The yield on interest-earning assets was 21.1% in the first quarter of 1997,
compared to 22.2% in the first quarter of 1996. The decrease was attributable to
a reduction in the amount of contract purchase discount accreted to interest
revenue as a yield enhancement and to a decrease in the weighted average annual
percentage rate of the contract receivables portfolio.
The cost of interest-bearing liabilities was 10.3% in the first quarter of 1997,
compared with 9.5% in the first quarter of 1996. The increase was primarily
attributable to higher interest rates charged to the Company under new and
amended agreements with its lenders, as more fully disclosed in the TFC
Enterprises, Inc. 1996 Annual Report on Form 10-K.
The following table summarizes net interest revenue and the net interest margin
for the three months ended March 31, 1997 and 1996:
Net interest revenue
Three months ended
March 31,
(dollars in thousands) 1997 1996
---- ----
Average interest earning assets (a) $157,236 $216,214
Average interest bearing liabilities 117,777 162,700
------- -------
Net interest earning assets $ 39,459 $ 53,514
====== ======
Interest and other finance revenue $ 8,275 $12,015
Interest expense 3,027 3,858
------ -------
Net interest revenue $ 5,248 $ 8,157
===== =====
Yield on interest-earning assets 21.05% 22.23%
Cost of interest-bearing liabilities 10.28 9.48
----- -----
Net interest spread 10.77% 12.75%
===== =====
Net interest margin (b) 13.35% 15.09%
===== =====
(a) Average interest-bearing deposits and gross contract receivables net of
unearned interest revenue and unearned discount.

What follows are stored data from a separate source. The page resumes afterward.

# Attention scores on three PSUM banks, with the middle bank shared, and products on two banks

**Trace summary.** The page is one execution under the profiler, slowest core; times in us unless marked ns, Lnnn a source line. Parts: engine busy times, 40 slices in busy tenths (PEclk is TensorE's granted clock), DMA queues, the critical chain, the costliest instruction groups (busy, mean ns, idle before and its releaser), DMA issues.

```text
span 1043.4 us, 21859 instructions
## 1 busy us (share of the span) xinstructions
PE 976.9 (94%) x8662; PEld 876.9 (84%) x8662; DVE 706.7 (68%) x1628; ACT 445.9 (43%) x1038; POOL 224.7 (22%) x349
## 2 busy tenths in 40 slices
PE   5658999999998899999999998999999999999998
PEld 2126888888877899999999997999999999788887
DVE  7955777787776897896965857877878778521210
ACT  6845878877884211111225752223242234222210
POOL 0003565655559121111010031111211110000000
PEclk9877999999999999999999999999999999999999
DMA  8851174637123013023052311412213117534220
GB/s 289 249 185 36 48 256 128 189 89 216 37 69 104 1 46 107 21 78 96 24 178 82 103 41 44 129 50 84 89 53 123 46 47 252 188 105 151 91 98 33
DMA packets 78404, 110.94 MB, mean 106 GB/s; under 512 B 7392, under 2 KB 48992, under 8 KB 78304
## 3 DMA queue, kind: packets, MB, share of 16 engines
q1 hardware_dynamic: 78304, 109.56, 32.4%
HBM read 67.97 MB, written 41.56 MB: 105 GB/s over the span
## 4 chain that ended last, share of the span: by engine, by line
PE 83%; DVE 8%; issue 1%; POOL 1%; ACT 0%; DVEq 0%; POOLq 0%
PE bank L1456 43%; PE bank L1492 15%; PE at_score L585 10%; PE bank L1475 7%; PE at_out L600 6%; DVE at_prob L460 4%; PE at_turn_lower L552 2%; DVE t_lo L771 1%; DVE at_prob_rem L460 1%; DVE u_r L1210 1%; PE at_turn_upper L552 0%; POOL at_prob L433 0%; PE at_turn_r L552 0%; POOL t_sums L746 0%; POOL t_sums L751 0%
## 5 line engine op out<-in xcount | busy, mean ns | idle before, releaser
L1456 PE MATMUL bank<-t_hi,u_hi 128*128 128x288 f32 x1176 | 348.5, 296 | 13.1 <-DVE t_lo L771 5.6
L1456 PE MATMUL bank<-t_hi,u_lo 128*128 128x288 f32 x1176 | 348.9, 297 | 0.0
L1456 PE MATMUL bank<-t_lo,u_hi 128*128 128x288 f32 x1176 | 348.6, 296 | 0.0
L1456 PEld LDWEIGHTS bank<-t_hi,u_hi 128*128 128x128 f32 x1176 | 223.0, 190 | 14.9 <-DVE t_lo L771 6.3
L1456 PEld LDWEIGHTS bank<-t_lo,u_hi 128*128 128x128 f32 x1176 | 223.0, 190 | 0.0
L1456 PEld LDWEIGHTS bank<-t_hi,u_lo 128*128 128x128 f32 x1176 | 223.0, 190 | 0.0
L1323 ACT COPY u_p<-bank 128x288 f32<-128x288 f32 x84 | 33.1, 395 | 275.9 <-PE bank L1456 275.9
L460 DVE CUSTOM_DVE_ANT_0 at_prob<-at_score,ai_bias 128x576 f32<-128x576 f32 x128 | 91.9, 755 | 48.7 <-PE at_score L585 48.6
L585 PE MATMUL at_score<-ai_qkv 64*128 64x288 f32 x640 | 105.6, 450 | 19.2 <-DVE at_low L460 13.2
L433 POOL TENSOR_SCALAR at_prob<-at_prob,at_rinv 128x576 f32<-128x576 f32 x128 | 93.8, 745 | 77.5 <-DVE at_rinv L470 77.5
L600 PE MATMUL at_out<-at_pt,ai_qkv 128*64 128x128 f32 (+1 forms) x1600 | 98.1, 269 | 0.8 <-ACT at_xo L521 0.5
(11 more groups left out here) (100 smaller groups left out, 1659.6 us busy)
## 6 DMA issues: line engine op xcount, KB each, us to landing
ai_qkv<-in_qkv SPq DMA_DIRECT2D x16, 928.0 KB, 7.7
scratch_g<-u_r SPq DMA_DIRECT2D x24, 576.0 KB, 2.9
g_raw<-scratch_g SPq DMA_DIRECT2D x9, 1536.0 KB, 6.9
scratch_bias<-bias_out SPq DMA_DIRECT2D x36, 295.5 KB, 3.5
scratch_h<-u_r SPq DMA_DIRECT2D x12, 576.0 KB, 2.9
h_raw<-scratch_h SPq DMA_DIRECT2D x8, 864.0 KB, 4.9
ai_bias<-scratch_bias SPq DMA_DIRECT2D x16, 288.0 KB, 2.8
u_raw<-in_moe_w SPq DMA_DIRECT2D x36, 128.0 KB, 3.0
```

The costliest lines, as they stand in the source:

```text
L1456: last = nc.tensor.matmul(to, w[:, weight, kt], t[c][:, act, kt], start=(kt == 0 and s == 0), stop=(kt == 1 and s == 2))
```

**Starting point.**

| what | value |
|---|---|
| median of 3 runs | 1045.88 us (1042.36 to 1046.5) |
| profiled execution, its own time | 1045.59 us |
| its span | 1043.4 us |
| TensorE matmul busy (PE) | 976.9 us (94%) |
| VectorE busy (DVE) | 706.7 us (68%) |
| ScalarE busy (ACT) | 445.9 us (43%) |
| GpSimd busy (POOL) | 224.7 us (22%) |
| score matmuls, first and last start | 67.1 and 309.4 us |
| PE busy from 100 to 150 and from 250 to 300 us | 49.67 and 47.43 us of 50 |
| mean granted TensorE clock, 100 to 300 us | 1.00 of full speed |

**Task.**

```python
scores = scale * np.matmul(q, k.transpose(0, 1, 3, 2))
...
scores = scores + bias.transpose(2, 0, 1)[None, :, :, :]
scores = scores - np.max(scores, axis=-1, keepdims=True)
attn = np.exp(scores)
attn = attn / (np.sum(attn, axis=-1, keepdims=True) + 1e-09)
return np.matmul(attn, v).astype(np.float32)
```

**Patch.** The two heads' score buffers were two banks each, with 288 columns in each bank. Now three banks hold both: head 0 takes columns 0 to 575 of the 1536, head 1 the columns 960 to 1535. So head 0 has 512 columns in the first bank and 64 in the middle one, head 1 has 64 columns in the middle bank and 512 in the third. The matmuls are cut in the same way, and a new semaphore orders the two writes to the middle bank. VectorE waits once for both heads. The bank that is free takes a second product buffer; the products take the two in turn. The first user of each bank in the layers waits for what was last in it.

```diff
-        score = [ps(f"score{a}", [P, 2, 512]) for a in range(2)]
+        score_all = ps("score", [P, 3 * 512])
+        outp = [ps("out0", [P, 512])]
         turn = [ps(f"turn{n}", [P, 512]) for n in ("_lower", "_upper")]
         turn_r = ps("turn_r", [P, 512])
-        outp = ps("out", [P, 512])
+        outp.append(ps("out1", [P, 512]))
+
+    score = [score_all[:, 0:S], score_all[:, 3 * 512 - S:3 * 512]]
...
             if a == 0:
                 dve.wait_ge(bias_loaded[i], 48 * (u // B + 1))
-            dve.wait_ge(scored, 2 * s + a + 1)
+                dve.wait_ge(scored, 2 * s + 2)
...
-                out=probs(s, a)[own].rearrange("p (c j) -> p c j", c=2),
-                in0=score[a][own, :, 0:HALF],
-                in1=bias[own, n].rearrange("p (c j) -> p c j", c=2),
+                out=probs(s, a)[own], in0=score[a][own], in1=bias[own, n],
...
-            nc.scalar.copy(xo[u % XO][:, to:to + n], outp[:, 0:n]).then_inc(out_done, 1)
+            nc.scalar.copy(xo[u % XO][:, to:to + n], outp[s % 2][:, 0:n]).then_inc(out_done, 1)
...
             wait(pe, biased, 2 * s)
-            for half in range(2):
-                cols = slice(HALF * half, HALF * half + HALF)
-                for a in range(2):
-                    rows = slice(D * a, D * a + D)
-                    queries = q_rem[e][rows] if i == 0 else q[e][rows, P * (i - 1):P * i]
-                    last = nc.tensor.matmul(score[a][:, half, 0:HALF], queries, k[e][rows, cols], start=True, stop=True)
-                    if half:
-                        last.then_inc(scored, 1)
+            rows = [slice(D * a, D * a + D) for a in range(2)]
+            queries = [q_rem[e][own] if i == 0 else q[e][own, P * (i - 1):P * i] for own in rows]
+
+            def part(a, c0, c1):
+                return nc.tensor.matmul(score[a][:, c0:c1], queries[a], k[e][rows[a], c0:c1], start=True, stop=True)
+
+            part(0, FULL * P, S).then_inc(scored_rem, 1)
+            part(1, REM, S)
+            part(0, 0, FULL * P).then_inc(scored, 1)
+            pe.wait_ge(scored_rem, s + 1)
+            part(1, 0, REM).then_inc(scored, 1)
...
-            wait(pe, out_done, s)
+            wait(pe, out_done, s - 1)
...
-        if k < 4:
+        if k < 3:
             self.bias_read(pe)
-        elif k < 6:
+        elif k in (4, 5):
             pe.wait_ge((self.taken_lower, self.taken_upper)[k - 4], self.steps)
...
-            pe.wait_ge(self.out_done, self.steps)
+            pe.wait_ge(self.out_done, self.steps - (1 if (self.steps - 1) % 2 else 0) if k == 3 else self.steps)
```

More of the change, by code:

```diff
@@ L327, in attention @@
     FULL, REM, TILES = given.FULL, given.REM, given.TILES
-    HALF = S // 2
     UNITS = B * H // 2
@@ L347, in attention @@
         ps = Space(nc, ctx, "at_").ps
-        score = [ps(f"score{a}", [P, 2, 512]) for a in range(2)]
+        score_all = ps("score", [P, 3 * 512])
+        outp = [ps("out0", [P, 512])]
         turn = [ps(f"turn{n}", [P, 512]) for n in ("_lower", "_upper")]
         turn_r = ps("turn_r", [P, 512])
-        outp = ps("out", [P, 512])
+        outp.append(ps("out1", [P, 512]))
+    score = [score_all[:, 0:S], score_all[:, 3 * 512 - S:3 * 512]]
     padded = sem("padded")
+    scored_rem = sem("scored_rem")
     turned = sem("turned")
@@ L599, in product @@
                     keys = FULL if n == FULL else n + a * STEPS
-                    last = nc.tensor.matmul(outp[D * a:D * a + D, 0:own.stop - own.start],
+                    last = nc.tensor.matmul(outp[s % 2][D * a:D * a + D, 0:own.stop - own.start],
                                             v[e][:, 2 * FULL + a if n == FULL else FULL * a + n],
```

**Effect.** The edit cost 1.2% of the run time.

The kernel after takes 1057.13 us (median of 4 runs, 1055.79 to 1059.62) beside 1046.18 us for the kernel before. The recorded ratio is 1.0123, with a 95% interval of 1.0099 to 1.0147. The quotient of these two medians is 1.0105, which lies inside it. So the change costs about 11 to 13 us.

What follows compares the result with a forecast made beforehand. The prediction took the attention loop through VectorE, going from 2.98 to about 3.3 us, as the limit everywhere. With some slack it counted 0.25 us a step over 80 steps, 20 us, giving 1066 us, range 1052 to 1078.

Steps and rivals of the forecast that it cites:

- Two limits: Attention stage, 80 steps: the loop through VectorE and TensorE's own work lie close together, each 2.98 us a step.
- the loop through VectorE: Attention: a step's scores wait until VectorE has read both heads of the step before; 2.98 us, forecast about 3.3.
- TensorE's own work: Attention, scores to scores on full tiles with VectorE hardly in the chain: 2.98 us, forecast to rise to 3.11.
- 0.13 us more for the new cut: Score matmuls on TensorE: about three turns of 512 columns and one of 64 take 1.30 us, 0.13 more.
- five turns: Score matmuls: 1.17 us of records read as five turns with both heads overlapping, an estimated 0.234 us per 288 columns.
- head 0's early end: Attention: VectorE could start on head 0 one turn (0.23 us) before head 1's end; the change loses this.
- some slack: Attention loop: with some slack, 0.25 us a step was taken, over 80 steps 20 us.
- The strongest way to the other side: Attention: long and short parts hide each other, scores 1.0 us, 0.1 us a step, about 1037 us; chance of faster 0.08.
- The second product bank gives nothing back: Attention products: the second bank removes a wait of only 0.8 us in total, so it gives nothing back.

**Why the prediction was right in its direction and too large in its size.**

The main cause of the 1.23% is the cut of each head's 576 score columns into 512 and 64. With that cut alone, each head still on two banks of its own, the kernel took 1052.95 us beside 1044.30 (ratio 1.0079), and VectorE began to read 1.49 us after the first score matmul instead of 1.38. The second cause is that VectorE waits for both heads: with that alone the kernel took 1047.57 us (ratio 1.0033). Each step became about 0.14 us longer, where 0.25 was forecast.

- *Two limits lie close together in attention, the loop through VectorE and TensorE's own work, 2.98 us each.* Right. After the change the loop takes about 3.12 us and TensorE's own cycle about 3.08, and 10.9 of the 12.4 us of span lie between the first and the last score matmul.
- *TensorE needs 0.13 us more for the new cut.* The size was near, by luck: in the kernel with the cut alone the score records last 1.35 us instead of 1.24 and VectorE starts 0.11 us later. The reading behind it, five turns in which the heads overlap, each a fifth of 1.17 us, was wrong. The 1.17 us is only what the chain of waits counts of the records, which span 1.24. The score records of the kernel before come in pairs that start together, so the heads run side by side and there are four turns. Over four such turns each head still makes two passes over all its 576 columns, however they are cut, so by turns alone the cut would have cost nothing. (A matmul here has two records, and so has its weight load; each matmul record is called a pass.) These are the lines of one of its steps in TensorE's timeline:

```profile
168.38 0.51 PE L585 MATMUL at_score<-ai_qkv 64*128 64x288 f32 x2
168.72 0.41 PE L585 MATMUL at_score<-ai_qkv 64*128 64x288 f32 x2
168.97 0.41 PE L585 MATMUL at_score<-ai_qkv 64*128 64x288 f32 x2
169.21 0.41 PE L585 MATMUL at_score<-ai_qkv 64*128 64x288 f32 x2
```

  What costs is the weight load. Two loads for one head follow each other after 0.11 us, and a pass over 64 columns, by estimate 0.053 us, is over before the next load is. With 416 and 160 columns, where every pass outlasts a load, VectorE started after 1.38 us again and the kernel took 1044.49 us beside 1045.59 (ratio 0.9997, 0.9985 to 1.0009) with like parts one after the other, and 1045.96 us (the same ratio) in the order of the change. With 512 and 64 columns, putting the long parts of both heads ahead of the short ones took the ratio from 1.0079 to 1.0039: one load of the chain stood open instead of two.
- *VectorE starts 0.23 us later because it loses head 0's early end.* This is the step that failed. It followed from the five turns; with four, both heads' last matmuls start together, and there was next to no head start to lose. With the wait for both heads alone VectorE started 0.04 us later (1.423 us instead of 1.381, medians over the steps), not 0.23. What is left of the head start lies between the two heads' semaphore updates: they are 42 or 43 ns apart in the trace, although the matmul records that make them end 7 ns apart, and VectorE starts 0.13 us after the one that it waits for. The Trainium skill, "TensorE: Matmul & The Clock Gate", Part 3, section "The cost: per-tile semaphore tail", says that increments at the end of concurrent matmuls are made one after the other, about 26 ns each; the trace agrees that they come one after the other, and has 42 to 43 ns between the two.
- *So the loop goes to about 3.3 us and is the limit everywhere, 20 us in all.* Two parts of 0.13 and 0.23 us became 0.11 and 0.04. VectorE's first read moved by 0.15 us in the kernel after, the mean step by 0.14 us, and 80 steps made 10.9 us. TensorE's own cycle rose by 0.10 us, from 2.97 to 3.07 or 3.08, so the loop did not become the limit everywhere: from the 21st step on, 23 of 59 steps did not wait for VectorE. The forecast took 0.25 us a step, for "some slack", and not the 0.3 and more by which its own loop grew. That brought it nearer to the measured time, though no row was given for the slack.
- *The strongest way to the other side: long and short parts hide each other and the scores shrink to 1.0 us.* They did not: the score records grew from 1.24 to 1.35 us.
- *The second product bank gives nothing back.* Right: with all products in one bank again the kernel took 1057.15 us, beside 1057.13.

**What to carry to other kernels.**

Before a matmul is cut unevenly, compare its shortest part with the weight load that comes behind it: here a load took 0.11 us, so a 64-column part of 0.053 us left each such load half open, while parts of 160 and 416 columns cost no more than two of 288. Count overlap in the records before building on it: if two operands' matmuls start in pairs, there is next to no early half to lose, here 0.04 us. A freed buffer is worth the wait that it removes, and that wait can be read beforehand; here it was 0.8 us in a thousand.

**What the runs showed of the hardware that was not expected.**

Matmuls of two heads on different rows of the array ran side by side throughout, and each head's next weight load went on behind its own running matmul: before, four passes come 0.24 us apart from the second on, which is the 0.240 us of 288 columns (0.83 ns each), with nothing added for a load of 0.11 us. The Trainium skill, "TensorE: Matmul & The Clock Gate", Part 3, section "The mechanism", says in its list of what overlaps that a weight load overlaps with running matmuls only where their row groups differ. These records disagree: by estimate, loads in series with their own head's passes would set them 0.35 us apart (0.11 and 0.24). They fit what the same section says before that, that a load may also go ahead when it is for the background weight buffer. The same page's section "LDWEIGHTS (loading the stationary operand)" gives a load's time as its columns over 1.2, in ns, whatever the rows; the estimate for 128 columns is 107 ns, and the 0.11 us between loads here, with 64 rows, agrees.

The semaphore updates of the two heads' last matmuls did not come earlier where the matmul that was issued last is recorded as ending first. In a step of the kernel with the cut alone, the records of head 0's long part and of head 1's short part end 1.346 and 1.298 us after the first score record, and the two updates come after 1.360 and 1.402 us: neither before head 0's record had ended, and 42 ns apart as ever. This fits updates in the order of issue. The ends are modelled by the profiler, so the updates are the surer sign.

(b) Net interest margin is annualized net interest revenue divided by average
interest-earning assets.
Operating expense. Operating expense was $5.0 million in the first quarter of
1997, compared with $6.3 million in the first quarter of 1996. The decrease in
operating expenses of $1.3 million, or 21%, reflects the impact of the Company's
previously-announced restructuring plans implemented during 1996 to consolidate
service center operations from three locations into two and to downsize the
management staff, as discussed more fully in the TFC Enterprises, Inc. 1996
Annual Report on Form 10-K.
12
<PAGE>
TFC ENTERPRISES, INC.
Other matters. The Company is testing and modifying its computer systems, as
necessary, to ensure that the situation commonly referred to as the "year 2000
problem" will not have a significant effect on operations or financial
condition. The problem arises when computer programs cannot process data for the
year 2000 and beyond. It is estimated that the cost of addressing the year 2000
problem and making the Company's computer systems year 2000 compliant will not
be material.
Financial Condition
Assets. Total assets decreased by $6.5 million, or 4.1%, to $152.1 million at
March 31, 1997, from $158.6 million at December 31, 1996. The decrease was
primarily attributable to a reduction in net contract receivables caused by
liquidations exceeding new contract purchases and originations.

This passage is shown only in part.